My Frustration Journey Finding Japanese Martial Arts Guides
Man, I got super hyped watching these flashy samurai movies last winter. Thought “Why not learn some legit Japanese fighting techniques?” Big mistake. Expected smooth sailing finding resources. Reality? Total mess.
Started simple. Googled “learn Japanese martial arts basics” expecting neat tutorials. Got buried under ads for fancy studios in Tokyo charging insane fees. Like seriously, who pays 200 bucks per hour for “introductory breathing techniques”? Not me.
Checked generic video platforms next. Searched “Kenjutsu foundations” hoping for structured lessons. Found 5-minute clips of some dude randomly whacking a tree with a stick. Zero explanations. Scrolled more – absolute chaos. Eight different styles jammed into one chaotic playlist.
Pivoted to book hunting. Figured old-school martial arts manuals existed. Wandered through three local bookstores. Found tons on karate or ninjas. Barely anything on Koryū stuff. Staff looked confused when I asked. One guy suggested I try manga. Helpful? Not.
Joined some online groups. Thought veterans would point me right. Big mistake. Asked about Judo or Aikido starter drills. Got instantly roasted. “Real warriors practice Kobudō!” shouted one guy. Another demanded I pledge loyalty to his secret sword school in Osaka before “revealing the path”. Too cultish.

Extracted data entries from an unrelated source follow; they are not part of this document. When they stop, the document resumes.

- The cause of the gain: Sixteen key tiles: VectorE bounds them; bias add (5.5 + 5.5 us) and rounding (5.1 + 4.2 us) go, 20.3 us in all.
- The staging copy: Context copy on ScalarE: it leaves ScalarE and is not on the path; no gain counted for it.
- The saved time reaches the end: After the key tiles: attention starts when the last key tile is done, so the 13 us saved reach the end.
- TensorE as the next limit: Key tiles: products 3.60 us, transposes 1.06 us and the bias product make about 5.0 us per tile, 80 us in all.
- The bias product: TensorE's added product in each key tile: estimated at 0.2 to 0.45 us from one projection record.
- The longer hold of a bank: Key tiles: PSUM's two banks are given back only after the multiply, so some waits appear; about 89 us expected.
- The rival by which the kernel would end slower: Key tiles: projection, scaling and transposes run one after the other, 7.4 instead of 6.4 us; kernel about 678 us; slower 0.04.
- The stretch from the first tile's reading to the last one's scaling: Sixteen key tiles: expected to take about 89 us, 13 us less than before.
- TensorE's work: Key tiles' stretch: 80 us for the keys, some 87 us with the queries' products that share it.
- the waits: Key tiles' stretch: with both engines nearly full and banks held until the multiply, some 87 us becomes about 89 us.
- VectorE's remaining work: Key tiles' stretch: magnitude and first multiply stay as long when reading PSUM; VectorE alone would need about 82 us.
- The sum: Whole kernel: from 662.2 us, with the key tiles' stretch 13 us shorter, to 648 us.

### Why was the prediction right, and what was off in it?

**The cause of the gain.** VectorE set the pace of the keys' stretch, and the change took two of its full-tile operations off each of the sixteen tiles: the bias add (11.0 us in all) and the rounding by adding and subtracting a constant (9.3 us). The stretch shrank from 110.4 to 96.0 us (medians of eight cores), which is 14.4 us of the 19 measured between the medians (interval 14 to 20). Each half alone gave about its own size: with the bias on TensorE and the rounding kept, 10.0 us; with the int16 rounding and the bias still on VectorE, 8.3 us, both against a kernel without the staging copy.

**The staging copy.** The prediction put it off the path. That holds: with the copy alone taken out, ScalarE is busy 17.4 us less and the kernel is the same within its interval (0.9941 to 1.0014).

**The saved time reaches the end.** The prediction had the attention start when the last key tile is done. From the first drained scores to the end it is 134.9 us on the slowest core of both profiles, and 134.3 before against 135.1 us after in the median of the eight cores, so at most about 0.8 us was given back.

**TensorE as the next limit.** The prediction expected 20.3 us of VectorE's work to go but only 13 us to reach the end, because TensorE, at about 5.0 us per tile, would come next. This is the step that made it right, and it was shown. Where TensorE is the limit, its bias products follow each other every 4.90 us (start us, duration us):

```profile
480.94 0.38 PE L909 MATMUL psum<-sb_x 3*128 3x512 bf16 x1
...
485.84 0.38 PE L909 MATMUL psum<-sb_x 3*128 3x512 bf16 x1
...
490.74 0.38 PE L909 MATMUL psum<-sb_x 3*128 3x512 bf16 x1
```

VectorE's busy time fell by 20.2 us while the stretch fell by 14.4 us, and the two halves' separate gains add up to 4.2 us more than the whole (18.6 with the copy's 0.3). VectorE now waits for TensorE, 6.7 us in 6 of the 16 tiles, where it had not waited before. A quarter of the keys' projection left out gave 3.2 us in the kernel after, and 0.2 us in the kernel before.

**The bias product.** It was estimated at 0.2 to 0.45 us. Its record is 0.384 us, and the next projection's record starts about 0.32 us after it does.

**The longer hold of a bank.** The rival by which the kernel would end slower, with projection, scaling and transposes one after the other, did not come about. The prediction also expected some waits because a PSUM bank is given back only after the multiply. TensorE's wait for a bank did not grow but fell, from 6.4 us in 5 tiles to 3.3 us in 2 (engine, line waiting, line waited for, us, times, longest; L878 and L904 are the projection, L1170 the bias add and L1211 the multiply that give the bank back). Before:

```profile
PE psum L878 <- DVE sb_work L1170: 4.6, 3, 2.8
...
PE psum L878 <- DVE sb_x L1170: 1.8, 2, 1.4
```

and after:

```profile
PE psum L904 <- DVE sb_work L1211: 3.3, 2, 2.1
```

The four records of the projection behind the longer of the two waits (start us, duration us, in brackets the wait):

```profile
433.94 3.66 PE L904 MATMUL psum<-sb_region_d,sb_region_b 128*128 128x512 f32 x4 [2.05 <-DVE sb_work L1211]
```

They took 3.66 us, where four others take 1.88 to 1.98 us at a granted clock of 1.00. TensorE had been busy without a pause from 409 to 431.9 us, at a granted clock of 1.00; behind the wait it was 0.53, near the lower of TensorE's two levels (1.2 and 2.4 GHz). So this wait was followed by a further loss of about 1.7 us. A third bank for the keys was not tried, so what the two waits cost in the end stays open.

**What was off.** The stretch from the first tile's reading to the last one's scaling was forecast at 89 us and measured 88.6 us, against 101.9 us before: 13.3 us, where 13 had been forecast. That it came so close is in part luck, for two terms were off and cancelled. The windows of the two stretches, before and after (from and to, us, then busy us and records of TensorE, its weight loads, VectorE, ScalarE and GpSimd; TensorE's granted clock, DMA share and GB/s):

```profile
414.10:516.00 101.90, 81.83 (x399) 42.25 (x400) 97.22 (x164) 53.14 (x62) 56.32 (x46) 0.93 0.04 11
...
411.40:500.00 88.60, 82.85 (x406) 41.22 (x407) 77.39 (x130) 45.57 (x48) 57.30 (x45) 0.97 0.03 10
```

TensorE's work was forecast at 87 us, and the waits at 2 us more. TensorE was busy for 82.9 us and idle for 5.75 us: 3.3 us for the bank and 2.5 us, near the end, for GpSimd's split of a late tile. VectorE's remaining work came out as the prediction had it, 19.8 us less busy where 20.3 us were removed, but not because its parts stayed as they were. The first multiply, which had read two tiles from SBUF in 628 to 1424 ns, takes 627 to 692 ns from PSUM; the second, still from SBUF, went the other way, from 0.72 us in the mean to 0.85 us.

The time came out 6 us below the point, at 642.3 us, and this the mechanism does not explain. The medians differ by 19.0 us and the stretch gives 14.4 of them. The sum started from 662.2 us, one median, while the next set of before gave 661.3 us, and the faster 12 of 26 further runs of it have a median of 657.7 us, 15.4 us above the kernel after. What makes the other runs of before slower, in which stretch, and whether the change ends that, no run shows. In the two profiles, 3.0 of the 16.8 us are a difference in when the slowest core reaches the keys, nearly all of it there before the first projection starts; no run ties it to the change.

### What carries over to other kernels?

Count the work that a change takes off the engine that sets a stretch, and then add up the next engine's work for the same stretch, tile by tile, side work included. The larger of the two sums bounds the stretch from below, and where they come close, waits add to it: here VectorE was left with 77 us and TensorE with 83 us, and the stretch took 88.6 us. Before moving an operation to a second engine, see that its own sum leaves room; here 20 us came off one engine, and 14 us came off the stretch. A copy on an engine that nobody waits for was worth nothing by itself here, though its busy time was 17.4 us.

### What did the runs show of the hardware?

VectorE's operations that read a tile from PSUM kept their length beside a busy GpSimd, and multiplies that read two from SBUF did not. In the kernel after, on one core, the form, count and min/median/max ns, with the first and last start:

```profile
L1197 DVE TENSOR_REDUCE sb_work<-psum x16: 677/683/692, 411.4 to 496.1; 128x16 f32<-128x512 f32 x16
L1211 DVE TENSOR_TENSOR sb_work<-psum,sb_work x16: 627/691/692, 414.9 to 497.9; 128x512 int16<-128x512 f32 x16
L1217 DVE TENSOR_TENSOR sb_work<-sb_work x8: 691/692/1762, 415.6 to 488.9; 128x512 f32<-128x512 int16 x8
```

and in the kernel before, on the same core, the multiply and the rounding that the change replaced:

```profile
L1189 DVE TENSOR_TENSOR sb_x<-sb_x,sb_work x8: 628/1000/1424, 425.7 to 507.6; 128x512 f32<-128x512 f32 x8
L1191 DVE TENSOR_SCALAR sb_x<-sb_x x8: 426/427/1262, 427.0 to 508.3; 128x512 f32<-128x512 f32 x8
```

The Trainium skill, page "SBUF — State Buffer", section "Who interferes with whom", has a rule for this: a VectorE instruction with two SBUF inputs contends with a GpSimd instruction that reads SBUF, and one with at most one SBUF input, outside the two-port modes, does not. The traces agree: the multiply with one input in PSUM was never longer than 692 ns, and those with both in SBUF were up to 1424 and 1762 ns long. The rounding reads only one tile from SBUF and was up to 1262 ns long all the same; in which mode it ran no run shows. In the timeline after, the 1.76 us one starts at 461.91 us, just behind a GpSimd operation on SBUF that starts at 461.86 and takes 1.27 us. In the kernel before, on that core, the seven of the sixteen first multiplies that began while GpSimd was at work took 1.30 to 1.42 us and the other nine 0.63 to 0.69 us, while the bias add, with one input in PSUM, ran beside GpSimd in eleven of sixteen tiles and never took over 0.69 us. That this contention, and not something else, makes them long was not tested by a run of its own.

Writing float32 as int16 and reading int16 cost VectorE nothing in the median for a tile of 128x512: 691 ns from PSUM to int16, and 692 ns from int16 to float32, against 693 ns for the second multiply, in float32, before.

Dug into academic papers next. Found dusty journals detailing feudal weapon techniques. Super specific stuff like “17th-century Naginata grip variations”. Cool for historians, useless for beginners. Felt like reading ancient tax codes.
How I Actually Got Started After Wasting Months
Eventually smashed my head against these walls long enough to stumble on actual help.
- University Library Rabbit Hole: Spent a full weekend scanning anthropology sections. Found three legit English manuals buried between folklore studies. One actually broke down basic Jo staff moves step-by-step with photos!
- Reddit Goldmine (Seriously): Some smaller martial arts communities were kind. Got three straight-to-the-point PDF guides shared privately. Finally found clear differentiation: Kendō = bamboo swords, Iaidō = solo katana forms, Jūjutsu = grabby stuff. Mind blown.
- Local Workshops I Overlooked: Turned out some guy taught traditional Bō staff stuff at a community center 10 minutes away. Cheap trial session showed proper striking form vs my terrible tree-whacking attempts. Had to humbly admit walking into a room was necessary.
Ended up mixing physical practice with texts. Learned the hard way: True resources exist, but sifting through noise takes brutal persistence. Forget quick fixes. Watch out for self-appointed online senseis demanding loyalty oaths. Real teachers won’t charge you 200 bucks just to breathe.